С 1-го апреля 1934 г. меня перебросили на работу в Северный край. Я сразу взял с собой семью для того, чтобы не тянуться к Москве, и работал по-настоящему, получая большое удовлетворение в работе. Как я работал, знает Северный Крайком. Хорошие деловые связи, которые у меня установились в Архангельске, давали мне возможность окончательно по-новому работать. Личные связи у меня также установились только с людьми другого склада и покроя. У меня на квартире чаще других бывал АУСТРИН, приходили Вл. Ив. ИВАНОВ, ПРЯДЧЕНКО, ШИЙРОН. Я думал, что на всем контрреволюционном антипартийном прошлом поставлен крест, что, наконец, тяжелый груз окончательно свалился. Оказалось, не так: кто не был искренним, находясь в партии, кто двурушничал, гадил исподтишка или мочал, когда надо было кричать, – тот должен отвечать перед партией, и это совершенно правильно. Я уверен, что ЦК правильно решит вопрос обо мне и даст оценку моим действиям и работе, которая может быть только самой суровой. Понятно, что мне хочется работать, хочется работой загладить все свои преступные антипартийные действия. Нельзя не мечтать, не думать об этом, когда посмотришь на ту колоссальную стройку, которая происходит в стране, – а ведь мне это тем легче, что для меня линия партии является единственно правильной линией, тем легче, что великий вождь нашей партии т. СТАЛИН, каждое его слово и действие, является для меня основными единственным указанием того, что делать и как работать.

Великий и мудрый т. Сталин!
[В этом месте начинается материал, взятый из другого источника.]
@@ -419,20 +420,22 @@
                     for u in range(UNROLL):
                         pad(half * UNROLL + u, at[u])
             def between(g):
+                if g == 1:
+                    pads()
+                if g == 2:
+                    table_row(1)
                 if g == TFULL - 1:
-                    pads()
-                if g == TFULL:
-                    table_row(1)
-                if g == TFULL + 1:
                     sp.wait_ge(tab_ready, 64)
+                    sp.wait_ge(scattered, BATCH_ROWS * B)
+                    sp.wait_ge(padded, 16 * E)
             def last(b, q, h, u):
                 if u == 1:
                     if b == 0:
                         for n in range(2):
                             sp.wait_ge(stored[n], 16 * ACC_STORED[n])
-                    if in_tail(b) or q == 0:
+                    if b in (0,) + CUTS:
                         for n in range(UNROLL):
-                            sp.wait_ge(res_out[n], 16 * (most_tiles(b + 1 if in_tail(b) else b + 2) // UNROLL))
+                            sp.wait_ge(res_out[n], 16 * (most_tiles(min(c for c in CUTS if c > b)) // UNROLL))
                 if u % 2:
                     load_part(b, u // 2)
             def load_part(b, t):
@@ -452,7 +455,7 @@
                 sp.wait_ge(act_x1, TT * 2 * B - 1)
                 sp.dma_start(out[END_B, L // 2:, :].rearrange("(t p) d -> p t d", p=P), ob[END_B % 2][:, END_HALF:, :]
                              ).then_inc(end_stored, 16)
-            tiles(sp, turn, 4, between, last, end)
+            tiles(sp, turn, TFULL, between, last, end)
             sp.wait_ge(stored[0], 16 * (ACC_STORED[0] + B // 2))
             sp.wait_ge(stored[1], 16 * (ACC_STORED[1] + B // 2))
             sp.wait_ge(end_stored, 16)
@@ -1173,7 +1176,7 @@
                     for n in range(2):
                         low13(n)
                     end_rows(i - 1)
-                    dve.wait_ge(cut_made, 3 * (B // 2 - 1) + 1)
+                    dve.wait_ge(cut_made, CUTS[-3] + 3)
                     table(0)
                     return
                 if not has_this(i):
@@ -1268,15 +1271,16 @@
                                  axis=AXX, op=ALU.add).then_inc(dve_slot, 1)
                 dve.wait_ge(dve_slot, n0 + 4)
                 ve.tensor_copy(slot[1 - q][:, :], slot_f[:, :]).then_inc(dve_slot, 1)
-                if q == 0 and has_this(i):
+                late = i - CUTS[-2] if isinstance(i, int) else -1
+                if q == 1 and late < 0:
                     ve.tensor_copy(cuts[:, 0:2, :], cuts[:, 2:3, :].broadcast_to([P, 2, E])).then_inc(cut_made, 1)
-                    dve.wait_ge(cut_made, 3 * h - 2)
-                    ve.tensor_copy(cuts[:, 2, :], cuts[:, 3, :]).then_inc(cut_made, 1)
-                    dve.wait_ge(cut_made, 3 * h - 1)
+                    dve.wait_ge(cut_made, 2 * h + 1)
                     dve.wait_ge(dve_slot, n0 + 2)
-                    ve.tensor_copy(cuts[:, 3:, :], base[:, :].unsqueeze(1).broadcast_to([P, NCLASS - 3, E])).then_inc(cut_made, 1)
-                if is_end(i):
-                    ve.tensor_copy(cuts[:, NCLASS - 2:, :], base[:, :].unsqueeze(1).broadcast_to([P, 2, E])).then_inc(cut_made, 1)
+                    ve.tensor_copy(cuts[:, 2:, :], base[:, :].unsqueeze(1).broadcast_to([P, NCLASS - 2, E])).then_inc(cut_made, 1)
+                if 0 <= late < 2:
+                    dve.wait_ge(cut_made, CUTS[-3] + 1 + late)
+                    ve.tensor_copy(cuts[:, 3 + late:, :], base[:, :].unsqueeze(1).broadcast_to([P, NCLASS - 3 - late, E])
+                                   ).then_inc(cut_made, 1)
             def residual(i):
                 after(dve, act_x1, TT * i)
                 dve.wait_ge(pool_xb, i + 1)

Я обращаюсь к Вам за помощью: помогите мне на деле, на работе доказать, что проклятое прошлое мною изжито окончательно и бесповоротно, что я предан партии и способен всеми силами искренне бороться за проведение в жизнь ее решений на самой черной работе, на самом тяжелом участке.

 

САХОВ.

 

10/1-35 г.

 

верно: Бирюков

 

 

РГАСПИ Ф. 671, Оп. 1, Д. 127, Л. 187-197.